Aligning rsp to cache line size (on each allocation or even once in the beginning) brings performance to stable high values:
------------
lea rax, [15+r13*8] 
shr rax, 4
sal rax, 4
shr rsp, 6                      ; Align rsp to
shl rsp, 6                      ;     64-byte border
sub rsp, rax
mov QWORD PTR [rbp-4984], rsp
sub rsp, rax
mov QWORD PTR [rbp-4448], rsp
sub rsp, rax 
mov QWORD PTR [rbp-4784], rsp
------------

64-byte aligned version performance
compared to the same median performance of r251711:
106,7%  107,0%  107,0%  107,1%  107,1%  107,2%  107,4%

Maybe what is necessary here is some kind of option to force array aligning for gfortran (like "-align array64byte" for ifort) ?
Comment 1 Dominique d'Humieres 2017-09-30 14:53:55 UTC
Is it really a gfortran bug?
Comment 2 Richard Biener 2017-10-02 08:12:13 UTC
I think the Fortran FE could help with using alloca-with-align with larger alignment (maybe using BIGGEST_ALIGNMENT, I see really no good reason for
using sth as large as 64 bytes by default, so yes, for this we'd need an
option that amends -fstack-arrays).

But that Fortran part isn't really a regression.

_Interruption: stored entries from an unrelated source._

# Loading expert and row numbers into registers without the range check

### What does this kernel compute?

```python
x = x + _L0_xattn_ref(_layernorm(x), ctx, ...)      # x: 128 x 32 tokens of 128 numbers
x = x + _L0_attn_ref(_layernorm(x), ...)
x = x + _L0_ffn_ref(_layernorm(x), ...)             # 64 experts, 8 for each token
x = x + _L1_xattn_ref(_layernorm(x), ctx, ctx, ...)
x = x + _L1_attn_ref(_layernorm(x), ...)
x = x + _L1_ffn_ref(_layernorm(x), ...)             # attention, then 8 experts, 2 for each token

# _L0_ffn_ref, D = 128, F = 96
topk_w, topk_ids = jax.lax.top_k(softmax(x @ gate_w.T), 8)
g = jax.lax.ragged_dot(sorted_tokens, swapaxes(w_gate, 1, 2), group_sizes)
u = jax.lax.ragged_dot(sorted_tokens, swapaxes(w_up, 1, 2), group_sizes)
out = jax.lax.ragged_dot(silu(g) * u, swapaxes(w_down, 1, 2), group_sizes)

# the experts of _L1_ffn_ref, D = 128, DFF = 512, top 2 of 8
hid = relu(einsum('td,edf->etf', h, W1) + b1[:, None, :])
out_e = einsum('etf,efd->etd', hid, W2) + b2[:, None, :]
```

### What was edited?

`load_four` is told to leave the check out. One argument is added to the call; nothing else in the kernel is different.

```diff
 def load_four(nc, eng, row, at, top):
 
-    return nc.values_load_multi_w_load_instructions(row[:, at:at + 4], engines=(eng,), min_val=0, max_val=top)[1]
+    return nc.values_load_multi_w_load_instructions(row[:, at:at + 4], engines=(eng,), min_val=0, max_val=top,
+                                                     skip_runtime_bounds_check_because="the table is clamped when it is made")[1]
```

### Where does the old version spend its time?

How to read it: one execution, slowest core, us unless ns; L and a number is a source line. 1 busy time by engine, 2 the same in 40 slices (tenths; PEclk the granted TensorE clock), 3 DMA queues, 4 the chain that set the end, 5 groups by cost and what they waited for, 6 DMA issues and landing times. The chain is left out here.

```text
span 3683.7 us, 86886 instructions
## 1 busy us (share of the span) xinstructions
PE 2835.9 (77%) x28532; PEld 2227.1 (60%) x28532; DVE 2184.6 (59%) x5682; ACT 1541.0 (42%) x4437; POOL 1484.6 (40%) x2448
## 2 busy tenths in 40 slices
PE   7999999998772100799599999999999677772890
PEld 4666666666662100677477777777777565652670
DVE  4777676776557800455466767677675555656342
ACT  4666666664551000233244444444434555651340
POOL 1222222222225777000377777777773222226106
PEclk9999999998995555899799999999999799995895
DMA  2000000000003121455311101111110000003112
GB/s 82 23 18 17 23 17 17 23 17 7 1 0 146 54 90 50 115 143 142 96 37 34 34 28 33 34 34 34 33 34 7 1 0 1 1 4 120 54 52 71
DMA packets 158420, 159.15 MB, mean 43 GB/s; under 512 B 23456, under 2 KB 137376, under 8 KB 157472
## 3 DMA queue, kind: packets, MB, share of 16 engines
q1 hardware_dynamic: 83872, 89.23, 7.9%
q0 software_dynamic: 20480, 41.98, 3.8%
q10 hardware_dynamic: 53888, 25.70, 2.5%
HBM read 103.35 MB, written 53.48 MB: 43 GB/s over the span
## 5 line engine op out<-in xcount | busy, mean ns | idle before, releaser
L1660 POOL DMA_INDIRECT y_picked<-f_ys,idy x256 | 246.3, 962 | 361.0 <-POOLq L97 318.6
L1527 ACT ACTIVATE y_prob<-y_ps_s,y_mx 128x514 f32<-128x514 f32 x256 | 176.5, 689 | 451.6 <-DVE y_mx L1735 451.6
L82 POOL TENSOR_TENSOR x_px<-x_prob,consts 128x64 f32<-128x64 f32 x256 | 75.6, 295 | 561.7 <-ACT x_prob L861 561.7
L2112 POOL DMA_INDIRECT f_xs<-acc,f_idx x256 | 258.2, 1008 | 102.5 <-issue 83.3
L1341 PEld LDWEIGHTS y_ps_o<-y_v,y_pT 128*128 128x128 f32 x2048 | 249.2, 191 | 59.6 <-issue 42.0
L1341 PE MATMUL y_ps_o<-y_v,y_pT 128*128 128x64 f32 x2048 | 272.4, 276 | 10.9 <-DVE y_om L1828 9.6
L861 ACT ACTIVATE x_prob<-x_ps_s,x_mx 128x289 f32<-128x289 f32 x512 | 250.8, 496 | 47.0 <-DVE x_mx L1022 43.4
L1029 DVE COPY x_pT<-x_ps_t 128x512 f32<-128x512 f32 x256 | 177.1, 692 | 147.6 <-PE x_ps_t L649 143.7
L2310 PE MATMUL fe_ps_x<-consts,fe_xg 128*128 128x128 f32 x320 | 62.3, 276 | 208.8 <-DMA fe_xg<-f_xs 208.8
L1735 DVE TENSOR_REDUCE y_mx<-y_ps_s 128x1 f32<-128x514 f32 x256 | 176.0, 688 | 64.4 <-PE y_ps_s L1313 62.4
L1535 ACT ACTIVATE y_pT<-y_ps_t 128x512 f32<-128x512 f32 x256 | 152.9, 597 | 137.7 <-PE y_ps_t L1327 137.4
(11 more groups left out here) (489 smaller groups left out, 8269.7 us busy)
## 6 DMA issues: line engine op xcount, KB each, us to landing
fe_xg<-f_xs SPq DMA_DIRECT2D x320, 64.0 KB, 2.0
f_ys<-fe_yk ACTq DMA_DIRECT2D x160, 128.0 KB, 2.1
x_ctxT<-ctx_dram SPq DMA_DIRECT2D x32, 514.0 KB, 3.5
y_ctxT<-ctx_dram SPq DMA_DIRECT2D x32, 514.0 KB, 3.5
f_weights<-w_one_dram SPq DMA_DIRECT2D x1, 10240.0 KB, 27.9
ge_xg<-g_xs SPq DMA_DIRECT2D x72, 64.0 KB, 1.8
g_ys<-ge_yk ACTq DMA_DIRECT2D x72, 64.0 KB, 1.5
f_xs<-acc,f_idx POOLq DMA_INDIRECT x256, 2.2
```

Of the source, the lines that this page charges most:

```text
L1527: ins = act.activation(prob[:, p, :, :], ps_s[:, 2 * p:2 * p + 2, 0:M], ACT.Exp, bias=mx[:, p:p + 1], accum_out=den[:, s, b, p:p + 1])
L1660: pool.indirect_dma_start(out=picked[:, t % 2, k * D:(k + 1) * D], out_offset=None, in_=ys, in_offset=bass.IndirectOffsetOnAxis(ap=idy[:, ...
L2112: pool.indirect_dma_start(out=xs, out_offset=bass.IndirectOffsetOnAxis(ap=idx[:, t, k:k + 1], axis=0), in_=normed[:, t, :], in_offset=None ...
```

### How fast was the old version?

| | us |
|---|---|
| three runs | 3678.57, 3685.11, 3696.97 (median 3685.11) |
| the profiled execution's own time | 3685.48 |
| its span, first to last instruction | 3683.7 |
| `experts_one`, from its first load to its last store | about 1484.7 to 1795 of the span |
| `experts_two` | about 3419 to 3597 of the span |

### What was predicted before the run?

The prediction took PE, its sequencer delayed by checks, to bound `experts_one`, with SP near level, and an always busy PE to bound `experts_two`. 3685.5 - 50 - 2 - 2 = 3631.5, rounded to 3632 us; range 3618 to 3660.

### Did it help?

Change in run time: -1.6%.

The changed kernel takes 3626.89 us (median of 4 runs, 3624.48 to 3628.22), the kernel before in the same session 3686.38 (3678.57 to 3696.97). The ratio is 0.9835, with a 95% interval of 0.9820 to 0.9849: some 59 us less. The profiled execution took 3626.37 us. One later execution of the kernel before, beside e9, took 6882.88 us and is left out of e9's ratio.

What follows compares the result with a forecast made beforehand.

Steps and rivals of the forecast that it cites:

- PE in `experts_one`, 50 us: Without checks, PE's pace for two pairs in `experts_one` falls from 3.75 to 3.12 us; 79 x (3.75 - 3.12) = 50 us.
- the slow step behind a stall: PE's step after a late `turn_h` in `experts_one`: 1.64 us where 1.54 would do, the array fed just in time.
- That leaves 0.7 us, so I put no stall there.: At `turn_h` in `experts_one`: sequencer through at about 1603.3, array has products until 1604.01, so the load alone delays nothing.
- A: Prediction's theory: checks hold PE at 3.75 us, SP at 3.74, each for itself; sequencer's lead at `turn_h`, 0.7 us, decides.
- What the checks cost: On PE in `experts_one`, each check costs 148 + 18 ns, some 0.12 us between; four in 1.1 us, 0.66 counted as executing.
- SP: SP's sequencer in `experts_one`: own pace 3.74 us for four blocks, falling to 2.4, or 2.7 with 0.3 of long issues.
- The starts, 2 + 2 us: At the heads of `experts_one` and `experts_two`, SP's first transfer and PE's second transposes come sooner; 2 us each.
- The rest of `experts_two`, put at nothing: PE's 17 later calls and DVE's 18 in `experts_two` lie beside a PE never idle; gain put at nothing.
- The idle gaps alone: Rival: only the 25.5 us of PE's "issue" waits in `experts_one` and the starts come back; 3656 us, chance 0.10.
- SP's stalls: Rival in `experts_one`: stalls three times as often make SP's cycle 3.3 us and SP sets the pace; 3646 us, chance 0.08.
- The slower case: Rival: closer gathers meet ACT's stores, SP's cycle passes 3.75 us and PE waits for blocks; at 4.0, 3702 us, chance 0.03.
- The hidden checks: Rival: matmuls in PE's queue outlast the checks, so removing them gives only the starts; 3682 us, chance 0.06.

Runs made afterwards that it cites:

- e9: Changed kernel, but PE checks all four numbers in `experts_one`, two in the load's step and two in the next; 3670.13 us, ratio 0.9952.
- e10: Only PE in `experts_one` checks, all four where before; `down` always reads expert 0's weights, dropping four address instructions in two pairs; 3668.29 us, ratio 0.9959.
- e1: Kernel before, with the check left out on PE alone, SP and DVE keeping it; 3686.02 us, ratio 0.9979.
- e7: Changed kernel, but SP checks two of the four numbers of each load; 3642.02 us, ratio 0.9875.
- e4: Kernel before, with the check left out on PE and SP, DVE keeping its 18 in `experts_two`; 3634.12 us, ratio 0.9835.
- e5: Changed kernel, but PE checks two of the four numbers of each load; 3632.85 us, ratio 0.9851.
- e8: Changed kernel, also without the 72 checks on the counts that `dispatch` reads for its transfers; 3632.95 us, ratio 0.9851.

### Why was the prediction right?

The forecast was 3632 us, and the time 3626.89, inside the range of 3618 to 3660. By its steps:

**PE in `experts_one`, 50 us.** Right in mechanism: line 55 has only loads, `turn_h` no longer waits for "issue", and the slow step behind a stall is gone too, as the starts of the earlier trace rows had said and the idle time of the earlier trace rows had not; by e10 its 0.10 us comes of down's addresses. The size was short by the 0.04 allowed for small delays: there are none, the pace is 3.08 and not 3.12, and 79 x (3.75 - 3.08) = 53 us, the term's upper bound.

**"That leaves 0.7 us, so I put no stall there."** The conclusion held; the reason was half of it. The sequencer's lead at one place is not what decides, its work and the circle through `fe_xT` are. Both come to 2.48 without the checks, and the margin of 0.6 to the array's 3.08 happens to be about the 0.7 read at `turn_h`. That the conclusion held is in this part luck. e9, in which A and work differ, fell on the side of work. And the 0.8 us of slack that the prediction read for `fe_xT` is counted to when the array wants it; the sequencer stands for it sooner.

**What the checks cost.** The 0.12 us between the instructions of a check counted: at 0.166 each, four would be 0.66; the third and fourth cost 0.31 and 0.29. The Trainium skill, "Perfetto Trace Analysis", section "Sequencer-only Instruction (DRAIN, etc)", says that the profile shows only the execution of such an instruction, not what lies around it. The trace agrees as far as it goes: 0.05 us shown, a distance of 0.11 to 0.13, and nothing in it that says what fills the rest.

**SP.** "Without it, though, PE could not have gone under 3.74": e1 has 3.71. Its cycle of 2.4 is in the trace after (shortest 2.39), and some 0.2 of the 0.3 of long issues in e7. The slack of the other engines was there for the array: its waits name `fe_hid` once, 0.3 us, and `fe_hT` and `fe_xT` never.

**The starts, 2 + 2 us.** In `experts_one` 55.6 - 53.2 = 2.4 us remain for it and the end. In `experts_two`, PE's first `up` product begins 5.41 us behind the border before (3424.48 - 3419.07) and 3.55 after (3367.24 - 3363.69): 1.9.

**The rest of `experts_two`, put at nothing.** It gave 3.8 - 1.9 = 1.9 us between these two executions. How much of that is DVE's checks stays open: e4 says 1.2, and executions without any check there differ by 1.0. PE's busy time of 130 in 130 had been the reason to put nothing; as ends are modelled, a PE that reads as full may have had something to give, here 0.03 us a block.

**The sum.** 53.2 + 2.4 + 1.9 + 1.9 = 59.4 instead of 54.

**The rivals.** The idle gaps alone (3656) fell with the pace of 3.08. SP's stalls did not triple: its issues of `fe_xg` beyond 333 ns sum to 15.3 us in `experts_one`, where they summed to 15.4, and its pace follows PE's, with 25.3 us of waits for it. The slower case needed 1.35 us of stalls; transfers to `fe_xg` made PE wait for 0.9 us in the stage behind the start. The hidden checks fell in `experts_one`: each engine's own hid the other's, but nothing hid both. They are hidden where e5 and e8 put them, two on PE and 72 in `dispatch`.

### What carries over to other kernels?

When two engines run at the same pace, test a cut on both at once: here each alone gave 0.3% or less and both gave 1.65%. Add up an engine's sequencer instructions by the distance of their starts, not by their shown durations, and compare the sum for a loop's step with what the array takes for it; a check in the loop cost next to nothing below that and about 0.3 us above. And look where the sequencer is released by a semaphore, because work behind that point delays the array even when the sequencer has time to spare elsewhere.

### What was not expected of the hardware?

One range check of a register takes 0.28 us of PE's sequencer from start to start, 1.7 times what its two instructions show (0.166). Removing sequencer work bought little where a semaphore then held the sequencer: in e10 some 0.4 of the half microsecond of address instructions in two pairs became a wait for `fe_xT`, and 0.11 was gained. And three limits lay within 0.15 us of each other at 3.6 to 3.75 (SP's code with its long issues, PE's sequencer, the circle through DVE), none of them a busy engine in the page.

> Comparing performance for particular 7-runs
> (relative to median performance of r251711):
> r251711: 92,8%   92,9%   93,0%   106,7%  107,0%  107,0%  107,2%
> r251713: 99,5%   99,6%   99,8%   100,0%  100,3%  100,6%  100,6%

I suppose you swapped the revs here as here r251713 looks more stable.

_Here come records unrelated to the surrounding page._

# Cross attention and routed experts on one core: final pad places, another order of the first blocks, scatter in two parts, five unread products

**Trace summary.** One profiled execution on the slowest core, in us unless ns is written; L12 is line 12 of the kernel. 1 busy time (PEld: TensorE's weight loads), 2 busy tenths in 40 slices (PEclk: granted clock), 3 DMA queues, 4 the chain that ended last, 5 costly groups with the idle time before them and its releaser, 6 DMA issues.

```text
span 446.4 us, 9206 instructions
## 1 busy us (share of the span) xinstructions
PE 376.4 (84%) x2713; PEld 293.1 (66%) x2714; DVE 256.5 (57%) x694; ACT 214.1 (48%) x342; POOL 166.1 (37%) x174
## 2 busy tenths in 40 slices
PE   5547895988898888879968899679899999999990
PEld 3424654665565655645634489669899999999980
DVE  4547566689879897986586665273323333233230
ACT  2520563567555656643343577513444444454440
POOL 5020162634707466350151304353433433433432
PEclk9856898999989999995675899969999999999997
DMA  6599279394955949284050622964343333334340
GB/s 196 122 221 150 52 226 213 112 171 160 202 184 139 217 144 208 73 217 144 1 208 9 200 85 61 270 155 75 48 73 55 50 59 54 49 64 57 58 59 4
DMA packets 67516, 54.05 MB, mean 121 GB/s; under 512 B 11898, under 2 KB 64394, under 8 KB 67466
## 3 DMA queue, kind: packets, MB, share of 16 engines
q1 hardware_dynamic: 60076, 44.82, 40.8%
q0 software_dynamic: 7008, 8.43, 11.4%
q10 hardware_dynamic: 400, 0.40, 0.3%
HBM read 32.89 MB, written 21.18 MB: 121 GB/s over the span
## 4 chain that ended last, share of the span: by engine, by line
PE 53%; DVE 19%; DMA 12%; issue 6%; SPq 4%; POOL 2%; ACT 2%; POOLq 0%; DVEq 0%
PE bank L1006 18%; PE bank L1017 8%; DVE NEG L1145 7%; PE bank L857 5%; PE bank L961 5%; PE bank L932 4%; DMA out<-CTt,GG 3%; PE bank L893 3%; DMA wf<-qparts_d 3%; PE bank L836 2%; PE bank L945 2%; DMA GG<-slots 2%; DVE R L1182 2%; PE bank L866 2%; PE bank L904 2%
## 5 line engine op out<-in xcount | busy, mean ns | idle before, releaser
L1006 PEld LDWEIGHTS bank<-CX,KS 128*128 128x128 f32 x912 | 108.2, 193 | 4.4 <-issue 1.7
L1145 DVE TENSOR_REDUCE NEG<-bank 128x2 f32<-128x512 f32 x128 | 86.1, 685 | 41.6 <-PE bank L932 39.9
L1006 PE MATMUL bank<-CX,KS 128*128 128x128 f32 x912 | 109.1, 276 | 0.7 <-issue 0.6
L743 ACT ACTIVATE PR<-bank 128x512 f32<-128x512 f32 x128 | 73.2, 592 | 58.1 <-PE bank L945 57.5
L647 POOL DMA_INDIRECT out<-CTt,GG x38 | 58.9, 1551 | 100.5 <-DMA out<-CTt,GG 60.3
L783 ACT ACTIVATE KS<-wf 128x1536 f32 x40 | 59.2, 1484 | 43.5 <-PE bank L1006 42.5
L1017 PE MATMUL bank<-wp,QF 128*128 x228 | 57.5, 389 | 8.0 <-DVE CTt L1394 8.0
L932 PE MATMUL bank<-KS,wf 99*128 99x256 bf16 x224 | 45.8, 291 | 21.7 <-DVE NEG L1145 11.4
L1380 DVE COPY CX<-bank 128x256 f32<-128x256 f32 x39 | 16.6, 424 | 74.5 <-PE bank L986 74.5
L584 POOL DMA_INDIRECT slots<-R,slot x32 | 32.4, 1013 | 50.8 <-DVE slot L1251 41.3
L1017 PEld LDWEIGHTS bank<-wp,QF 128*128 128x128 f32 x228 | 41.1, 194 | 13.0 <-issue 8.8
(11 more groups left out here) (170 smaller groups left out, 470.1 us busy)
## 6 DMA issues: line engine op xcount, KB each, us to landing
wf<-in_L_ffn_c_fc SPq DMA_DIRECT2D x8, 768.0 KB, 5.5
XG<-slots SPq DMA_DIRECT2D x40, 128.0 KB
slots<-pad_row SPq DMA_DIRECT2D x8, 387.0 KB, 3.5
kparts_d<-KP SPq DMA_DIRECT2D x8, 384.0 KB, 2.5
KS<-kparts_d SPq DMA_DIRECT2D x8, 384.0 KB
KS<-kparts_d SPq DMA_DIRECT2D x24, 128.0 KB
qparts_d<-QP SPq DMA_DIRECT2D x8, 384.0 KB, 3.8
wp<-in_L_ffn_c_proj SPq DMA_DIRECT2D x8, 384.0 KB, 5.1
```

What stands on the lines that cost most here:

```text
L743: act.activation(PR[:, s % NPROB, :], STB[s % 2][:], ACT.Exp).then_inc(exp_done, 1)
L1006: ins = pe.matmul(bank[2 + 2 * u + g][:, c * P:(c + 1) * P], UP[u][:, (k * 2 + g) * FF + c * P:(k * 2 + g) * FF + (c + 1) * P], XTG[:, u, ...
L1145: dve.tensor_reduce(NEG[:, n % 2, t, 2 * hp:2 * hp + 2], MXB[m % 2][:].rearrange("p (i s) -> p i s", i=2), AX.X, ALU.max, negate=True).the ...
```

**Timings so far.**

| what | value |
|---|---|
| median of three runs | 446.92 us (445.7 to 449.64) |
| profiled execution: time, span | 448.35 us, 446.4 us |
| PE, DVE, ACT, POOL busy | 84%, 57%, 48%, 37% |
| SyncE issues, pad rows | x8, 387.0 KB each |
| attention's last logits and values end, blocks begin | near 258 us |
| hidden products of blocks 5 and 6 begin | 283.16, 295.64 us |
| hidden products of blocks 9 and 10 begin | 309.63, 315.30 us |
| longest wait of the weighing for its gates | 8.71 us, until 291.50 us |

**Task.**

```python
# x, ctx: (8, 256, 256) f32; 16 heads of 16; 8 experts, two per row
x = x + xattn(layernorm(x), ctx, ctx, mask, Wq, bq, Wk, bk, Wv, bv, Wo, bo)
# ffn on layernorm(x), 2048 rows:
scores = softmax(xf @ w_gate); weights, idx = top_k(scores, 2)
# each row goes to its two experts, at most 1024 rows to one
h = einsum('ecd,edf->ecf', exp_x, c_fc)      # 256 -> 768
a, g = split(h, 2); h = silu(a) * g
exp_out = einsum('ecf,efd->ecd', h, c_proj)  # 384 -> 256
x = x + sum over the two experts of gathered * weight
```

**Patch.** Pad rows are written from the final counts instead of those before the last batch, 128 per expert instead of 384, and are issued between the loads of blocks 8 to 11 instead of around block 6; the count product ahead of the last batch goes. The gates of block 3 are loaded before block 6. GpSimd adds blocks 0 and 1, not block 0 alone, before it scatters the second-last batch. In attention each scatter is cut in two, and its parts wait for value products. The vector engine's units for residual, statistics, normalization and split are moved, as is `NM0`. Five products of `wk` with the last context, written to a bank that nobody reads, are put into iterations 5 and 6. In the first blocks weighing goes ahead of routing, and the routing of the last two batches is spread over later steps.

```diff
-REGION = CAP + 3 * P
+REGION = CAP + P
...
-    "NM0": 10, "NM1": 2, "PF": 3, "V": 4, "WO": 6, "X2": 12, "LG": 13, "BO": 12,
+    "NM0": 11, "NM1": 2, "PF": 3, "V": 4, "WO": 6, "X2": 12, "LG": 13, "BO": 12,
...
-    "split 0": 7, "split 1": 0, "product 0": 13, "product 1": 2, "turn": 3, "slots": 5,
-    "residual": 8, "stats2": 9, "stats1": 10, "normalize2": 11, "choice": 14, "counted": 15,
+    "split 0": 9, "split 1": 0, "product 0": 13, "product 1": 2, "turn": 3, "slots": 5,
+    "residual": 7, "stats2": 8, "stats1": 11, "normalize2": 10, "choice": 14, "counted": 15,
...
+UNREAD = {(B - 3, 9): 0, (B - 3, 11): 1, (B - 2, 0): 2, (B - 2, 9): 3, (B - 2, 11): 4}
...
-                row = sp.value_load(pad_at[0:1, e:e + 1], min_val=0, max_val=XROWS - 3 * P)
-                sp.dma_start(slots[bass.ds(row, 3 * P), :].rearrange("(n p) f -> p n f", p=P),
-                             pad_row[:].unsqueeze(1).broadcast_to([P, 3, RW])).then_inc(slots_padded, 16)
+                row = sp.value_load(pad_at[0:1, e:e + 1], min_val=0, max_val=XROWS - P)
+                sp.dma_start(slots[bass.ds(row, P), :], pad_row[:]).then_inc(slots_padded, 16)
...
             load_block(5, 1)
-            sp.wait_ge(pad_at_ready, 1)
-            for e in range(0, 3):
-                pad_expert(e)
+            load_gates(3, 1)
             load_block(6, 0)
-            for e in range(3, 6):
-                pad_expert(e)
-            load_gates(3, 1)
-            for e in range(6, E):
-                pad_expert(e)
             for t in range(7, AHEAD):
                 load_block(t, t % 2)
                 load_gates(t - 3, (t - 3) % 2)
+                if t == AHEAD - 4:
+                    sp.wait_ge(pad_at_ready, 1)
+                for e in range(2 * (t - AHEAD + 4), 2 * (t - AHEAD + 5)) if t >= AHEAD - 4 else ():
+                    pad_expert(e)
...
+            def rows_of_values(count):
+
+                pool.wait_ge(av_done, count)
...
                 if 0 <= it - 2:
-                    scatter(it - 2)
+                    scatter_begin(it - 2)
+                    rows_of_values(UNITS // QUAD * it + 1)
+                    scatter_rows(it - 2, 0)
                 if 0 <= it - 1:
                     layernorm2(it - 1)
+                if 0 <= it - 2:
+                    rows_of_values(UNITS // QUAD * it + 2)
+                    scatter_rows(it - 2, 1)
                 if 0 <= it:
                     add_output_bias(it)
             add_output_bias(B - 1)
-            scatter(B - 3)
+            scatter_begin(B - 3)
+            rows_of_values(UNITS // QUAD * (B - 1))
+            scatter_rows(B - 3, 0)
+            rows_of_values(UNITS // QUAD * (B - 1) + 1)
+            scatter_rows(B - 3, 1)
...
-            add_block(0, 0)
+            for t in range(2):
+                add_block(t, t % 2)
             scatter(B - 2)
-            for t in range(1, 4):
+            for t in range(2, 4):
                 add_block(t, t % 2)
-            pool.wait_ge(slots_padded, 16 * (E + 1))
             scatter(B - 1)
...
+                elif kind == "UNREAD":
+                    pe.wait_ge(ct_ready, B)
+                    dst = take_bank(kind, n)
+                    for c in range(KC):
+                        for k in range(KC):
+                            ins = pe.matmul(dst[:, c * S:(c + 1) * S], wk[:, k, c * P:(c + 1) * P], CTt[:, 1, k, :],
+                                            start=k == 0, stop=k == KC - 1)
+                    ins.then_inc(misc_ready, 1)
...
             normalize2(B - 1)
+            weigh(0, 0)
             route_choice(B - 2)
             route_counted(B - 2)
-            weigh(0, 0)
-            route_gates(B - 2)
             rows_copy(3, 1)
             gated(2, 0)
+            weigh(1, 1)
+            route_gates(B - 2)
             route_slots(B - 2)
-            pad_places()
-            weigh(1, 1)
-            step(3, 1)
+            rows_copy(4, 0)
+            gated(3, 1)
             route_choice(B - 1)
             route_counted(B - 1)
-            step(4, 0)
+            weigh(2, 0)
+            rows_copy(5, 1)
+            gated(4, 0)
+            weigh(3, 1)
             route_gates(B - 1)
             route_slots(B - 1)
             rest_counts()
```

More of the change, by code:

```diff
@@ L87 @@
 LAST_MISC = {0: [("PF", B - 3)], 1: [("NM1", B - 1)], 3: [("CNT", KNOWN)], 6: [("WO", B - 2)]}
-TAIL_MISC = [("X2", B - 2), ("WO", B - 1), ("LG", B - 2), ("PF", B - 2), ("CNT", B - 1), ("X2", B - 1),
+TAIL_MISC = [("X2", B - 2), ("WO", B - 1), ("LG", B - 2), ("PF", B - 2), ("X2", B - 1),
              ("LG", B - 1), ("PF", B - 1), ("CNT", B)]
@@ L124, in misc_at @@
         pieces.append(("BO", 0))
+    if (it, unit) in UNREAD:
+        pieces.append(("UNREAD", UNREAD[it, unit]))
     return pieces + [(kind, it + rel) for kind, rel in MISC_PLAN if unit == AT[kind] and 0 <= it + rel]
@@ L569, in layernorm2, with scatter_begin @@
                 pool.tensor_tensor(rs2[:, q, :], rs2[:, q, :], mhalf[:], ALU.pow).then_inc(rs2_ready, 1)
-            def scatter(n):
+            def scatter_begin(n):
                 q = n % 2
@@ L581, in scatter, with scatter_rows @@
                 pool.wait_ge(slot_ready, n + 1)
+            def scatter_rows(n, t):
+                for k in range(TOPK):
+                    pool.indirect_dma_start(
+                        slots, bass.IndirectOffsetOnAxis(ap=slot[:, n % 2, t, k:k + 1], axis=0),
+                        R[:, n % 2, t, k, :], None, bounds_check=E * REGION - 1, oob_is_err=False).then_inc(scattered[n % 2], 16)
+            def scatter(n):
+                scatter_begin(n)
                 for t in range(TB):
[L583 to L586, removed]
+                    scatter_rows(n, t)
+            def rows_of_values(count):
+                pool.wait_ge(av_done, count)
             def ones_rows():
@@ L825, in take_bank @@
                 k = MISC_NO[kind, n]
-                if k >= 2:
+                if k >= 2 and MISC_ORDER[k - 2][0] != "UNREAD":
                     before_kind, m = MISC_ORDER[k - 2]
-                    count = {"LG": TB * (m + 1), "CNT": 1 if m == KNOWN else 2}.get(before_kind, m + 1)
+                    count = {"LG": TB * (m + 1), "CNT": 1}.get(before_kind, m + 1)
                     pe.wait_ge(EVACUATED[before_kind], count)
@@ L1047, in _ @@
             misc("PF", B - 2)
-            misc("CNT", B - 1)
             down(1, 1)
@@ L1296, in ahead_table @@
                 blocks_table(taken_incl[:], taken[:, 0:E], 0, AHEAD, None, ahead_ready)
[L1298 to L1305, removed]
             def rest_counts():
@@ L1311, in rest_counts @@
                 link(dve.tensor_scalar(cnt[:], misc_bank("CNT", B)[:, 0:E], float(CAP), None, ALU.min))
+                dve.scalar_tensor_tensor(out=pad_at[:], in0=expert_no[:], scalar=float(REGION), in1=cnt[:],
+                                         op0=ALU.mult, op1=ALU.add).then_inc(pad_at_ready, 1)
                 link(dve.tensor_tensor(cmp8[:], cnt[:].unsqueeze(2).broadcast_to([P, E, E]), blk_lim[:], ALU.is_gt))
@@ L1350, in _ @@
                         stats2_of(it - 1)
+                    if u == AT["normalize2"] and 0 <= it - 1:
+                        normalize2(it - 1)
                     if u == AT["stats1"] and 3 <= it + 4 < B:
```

The median looks unchanged here so the regression would be the instability.
Comment 3 Thomas Koenig 2017-10-02 08:34:33 UTC
The Fortran part is now PR82392.
Comment 4 Alexander Nesterovskiy 2017-10-02 09:13:13 UTC
(In reply to Richard Biener from comment #2)
> I suppose you swapped the revs here
Yep, sorry. It's supposed to be:
r251711: 99,5%   99,6%   99,8%   100,0%  100,3%  100,6%  100,6%
r251713: 92,8%   92,9%   93,0%   106,7%  107,0%  107,0%  107,2%
Comment 5 Richard Biener 2018-03-27 09:18:56 UTC
Deferred.  Not sure if this "regression" is worth tracking.
Comment 6 Jakub Jelinek 2019-05-03 09:18:09 UTC
GCC 9.1 has been released.
Comment 7 Jakub Jelinek 2019-08-12 08:57:45 UTC
GCC 9.2 has been released.
Comment 8 Jakub Jelinek 2020-03-12 11:58:49 UTC
GCC 9.3.0 has been released, adjusting target milestone.
Comment 9 Richard Biener 2021-06-01 08:09:21 UTC
GCC 9.4 is being released, retargeting bugs to GCC 9.5.